How occupants behave and interact with their homes: the impact on energy use, comfort, control and satisfaction (NF35)
Through incentives such as the Feed-in Tariff and the Green Deal, consumers are becoming increasingly aware of the benefits of new homes arising from energy efficiency. However, realising the benefits is as reliant on human interaction and behaviour as it is on the theoretical performance of the individual technologies.
This publication reviews current and previous research carried out with users of low and zero carbon homes. It summarises how the energy use of homes is significantly affected by the actions of their owners, considers the perceptions of homeowners to micro renewable technologies, and assesses the relationship between occupant behaviour and energy efficiency.
Summary of content
The NHBC Foundation believes that there is a pressing need for more information on how end users interact with new homes and what impact this has on energy use and occupant comfort and satisfaction. This review was therefore commissioned to examine a broad spectrum of research areas including: research on controls and user interfaces, domestic user guides and product manuals, occupant behaviour and behaviour change, occupant feedback on low energy homes and consumer perceptions of microrenewable technologies.

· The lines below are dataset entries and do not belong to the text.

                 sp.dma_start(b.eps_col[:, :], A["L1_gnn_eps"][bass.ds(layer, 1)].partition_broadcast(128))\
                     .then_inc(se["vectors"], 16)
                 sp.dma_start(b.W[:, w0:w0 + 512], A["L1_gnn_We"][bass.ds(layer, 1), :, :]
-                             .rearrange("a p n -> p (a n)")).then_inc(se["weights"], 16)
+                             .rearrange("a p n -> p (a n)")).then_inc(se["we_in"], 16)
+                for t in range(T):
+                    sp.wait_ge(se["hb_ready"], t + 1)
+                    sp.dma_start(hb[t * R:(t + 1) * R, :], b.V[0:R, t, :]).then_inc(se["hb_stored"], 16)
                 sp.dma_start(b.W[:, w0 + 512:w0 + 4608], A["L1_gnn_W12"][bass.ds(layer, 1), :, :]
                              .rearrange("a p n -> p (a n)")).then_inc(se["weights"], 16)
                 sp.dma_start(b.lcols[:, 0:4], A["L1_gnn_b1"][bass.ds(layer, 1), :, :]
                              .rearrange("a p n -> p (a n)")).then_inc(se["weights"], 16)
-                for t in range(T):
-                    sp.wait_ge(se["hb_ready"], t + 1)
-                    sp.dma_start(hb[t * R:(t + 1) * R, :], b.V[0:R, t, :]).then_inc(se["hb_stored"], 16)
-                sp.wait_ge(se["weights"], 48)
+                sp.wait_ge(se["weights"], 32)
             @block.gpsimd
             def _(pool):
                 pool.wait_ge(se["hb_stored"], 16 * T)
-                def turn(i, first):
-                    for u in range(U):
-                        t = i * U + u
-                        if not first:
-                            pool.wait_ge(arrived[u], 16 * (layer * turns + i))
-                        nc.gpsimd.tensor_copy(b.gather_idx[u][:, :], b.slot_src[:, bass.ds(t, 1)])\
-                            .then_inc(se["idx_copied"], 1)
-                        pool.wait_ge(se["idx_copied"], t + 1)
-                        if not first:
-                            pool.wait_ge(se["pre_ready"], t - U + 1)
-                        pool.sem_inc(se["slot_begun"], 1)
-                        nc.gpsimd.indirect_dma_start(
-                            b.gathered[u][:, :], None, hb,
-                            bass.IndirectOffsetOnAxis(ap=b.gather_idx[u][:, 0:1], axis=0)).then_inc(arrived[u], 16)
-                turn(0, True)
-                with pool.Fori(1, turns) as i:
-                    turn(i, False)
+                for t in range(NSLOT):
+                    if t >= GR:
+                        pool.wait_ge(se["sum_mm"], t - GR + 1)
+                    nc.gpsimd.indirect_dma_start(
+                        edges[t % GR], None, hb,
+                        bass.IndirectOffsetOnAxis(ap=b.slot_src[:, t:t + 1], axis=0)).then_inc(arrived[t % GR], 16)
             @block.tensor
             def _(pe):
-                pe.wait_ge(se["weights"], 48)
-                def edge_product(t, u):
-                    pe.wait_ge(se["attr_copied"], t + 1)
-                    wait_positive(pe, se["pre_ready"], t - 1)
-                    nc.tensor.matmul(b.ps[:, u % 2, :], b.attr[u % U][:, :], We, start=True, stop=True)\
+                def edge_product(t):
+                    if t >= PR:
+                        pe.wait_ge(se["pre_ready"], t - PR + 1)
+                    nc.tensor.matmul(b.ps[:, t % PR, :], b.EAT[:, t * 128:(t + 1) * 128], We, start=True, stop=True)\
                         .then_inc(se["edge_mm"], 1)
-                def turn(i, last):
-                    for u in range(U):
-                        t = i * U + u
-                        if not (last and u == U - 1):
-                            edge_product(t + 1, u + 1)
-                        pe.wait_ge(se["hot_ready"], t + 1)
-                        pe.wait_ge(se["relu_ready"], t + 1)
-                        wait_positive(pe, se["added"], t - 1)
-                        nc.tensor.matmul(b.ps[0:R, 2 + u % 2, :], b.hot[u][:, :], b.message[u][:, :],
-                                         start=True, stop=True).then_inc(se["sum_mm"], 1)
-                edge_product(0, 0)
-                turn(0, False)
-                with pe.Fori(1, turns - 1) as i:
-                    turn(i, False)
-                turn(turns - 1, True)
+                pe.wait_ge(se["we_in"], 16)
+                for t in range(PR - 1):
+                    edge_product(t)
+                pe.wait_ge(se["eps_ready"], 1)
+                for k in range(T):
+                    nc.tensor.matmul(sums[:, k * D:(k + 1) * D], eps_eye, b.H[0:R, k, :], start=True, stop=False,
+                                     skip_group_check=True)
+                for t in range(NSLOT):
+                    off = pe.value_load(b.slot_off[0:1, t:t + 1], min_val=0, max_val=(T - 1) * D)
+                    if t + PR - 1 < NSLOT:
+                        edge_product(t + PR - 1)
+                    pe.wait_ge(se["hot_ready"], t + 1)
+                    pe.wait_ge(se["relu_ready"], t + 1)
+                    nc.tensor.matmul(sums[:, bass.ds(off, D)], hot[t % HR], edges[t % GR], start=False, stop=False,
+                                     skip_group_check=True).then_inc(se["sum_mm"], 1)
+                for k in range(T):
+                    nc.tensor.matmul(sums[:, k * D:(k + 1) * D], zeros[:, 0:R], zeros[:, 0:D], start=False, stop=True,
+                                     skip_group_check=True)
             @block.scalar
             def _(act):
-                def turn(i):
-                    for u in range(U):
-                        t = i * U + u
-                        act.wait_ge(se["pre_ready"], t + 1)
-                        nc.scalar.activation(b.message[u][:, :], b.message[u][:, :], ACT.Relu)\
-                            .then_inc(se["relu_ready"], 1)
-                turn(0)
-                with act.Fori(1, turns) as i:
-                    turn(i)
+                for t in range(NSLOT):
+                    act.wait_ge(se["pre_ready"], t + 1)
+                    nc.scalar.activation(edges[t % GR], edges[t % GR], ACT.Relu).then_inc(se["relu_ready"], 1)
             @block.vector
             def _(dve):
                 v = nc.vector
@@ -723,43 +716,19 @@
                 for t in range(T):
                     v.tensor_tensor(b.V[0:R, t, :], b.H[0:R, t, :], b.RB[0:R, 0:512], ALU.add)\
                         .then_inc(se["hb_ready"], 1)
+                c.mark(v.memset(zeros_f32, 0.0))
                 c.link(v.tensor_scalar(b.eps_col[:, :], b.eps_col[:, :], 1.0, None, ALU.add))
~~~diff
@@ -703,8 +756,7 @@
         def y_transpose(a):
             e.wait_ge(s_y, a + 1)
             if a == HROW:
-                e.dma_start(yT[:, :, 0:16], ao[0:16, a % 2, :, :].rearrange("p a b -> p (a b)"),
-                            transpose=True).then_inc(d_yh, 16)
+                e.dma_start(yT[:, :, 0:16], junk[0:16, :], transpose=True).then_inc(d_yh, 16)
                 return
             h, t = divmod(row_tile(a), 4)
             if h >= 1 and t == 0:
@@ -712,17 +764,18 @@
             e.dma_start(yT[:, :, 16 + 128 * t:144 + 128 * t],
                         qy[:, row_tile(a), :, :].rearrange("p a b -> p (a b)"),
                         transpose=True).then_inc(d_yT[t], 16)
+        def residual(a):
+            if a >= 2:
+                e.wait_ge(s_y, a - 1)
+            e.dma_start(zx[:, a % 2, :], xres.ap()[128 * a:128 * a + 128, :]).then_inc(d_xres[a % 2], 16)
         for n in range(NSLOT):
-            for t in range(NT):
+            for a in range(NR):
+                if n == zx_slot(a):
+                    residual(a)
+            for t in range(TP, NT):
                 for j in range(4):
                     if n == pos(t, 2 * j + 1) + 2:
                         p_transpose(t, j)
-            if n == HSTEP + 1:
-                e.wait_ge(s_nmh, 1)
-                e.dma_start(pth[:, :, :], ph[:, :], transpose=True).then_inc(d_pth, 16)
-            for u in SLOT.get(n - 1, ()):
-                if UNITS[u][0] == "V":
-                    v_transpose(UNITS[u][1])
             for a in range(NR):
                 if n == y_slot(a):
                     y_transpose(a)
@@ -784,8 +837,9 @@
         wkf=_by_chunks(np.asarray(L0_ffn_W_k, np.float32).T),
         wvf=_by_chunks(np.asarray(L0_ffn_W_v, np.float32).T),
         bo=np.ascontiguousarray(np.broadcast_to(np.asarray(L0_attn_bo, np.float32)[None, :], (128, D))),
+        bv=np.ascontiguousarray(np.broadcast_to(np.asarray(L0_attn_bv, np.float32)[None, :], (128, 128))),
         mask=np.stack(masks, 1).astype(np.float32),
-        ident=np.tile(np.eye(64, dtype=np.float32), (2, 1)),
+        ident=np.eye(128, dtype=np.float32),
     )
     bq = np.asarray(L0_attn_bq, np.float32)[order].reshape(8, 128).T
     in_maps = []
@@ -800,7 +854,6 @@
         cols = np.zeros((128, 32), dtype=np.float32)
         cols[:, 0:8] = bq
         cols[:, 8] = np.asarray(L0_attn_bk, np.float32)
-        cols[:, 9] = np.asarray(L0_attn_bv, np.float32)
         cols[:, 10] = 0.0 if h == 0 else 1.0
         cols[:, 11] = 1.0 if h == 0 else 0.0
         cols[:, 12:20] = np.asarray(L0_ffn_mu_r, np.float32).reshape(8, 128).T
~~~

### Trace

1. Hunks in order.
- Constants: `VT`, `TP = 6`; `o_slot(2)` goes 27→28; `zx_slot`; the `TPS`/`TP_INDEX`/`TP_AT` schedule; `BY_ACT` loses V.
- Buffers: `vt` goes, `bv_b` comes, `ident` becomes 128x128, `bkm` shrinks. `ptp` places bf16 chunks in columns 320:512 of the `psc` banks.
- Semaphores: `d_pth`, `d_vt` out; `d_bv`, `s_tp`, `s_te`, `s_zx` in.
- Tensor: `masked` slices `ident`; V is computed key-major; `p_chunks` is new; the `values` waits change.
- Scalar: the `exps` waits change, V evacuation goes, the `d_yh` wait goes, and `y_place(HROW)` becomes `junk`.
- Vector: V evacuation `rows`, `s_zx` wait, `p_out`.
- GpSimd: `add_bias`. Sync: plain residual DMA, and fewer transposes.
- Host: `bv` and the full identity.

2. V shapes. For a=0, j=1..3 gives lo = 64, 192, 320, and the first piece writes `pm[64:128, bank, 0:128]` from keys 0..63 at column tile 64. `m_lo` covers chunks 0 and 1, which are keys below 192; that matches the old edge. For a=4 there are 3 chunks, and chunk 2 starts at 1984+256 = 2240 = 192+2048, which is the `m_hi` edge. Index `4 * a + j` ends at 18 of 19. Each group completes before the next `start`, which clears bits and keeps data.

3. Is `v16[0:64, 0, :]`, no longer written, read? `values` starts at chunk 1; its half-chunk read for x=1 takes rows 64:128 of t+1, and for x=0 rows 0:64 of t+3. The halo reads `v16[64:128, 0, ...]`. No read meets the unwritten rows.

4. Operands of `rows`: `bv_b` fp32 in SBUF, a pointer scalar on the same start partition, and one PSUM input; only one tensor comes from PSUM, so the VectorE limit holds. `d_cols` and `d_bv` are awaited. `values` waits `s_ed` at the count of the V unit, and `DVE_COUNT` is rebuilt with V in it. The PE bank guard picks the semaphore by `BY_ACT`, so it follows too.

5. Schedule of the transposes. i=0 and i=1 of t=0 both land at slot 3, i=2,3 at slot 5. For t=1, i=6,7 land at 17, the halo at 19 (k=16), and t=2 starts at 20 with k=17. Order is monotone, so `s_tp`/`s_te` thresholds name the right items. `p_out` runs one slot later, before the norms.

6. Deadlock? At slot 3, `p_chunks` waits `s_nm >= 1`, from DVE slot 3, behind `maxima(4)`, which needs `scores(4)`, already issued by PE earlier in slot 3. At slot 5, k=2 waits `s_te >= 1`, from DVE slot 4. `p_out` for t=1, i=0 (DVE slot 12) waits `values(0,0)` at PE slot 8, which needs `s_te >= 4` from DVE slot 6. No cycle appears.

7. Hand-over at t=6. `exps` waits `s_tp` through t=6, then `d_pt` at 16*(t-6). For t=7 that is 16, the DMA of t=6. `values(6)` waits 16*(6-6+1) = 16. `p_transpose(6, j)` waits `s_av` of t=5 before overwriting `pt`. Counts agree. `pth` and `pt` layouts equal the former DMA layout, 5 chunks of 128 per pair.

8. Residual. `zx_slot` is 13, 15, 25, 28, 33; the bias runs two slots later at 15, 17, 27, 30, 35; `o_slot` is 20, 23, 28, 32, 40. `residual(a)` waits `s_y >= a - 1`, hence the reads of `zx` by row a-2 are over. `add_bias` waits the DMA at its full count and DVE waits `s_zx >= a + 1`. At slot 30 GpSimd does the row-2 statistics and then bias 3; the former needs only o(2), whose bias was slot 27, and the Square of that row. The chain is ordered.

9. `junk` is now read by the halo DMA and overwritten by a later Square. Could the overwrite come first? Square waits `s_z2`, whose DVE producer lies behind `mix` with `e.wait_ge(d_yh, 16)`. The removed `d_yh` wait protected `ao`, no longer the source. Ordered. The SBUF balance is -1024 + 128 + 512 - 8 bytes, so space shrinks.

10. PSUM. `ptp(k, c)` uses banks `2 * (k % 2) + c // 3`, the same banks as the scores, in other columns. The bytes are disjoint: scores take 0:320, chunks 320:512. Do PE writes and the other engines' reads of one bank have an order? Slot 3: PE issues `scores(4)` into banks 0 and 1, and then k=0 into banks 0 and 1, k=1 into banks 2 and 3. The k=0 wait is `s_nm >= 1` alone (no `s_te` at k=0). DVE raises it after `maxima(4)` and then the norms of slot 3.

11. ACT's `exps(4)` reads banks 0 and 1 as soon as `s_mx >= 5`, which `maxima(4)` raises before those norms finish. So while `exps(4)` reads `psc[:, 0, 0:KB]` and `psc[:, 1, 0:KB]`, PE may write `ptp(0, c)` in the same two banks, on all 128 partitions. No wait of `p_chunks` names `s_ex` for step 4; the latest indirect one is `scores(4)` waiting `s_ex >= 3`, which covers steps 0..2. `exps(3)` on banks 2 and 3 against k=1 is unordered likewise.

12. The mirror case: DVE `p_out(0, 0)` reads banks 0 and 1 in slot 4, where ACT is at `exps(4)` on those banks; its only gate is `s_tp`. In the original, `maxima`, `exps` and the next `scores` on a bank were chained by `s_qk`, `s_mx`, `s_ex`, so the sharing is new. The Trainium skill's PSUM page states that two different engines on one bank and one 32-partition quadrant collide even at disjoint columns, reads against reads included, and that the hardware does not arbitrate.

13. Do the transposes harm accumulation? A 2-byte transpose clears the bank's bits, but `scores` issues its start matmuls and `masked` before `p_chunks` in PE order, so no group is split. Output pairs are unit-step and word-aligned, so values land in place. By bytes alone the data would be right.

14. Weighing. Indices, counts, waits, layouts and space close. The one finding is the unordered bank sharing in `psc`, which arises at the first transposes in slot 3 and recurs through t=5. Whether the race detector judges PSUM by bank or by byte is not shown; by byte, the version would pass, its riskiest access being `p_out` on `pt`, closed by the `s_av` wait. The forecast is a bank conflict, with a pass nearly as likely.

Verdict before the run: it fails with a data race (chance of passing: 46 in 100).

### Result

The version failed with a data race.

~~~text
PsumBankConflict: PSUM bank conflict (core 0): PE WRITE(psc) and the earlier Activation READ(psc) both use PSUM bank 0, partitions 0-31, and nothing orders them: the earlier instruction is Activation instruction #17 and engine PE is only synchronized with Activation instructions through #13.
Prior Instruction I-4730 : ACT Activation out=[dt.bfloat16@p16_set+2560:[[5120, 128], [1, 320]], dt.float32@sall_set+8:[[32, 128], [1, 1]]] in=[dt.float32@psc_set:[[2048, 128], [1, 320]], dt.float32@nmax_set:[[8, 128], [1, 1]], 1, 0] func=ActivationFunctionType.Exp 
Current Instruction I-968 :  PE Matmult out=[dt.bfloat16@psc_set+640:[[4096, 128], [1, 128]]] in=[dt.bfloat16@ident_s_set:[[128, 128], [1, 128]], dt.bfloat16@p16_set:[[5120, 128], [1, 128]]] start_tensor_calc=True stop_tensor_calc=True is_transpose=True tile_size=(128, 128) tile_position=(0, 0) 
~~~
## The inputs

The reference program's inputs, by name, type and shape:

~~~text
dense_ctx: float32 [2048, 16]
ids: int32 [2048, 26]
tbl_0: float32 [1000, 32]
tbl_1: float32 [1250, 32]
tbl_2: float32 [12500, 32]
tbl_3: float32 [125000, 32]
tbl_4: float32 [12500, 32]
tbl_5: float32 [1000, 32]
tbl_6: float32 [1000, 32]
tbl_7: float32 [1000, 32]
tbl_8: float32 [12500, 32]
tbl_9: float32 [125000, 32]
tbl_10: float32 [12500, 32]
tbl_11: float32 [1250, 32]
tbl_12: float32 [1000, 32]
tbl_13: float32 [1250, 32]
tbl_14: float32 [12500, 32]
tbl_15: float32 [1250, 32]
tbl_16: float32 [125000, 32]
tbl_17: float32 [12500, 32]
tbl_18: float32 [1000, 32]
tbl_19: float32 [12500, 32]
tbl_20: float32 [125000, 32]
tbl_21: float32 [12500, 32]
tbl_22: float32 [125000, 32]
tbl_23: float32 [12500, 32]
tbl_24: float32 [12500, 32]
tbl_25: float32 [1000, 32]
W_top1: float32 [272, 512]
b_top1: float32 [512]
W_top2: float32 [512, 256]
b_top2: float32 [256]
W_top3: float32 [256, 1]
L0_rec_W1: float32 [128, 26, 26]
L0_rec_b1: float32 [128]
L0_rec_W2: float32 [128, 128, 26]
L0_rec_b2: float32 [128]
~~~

The review examines current and previous research and aims to identify any gaps in knowledge and specifically where further work is needed. It details the findings from a comprehensive literature review and contributions from BRE social science experts.
The findings of the research indicate that further research will be required to examine:
- Occupant behaviour: How occupants use their homes and energy-dependent systems. How best to change occupant behaviour. How new homes and technologies can be designed to encourage behaviours and habits that reduce energy use
- Feedback to occupants: Looking at what information should be provided through smart meters, and other feedback devices, and in what format this information should be provided
- Designing controls and interfaces: How to design intuitive, simple controls and user interfaces. Examine what impact automated controls have on domestic energy use and what occupants think of them.
- Educating and informing occupants: How best to inform users how to make the most efficient use of their homes and the systems in them, not just how to operate them. Understanding what information should be provided in user guides, at what level of detail and in what format should this information be provided.
- Post-occupancy evaluations: Collecting occupant feedback and monitoring data from the latest low energy homes to better understand how these homes are used and how they perform in practice.
- Micro-renewable technologies: How these technologies actually perform in the ‘real world’. What the future maintenance issues are likely to be. How well occupants understand the systems and how to control them. The impact of occupant behaviour on the performance of the systems and what influence the systems have on how occupants behave.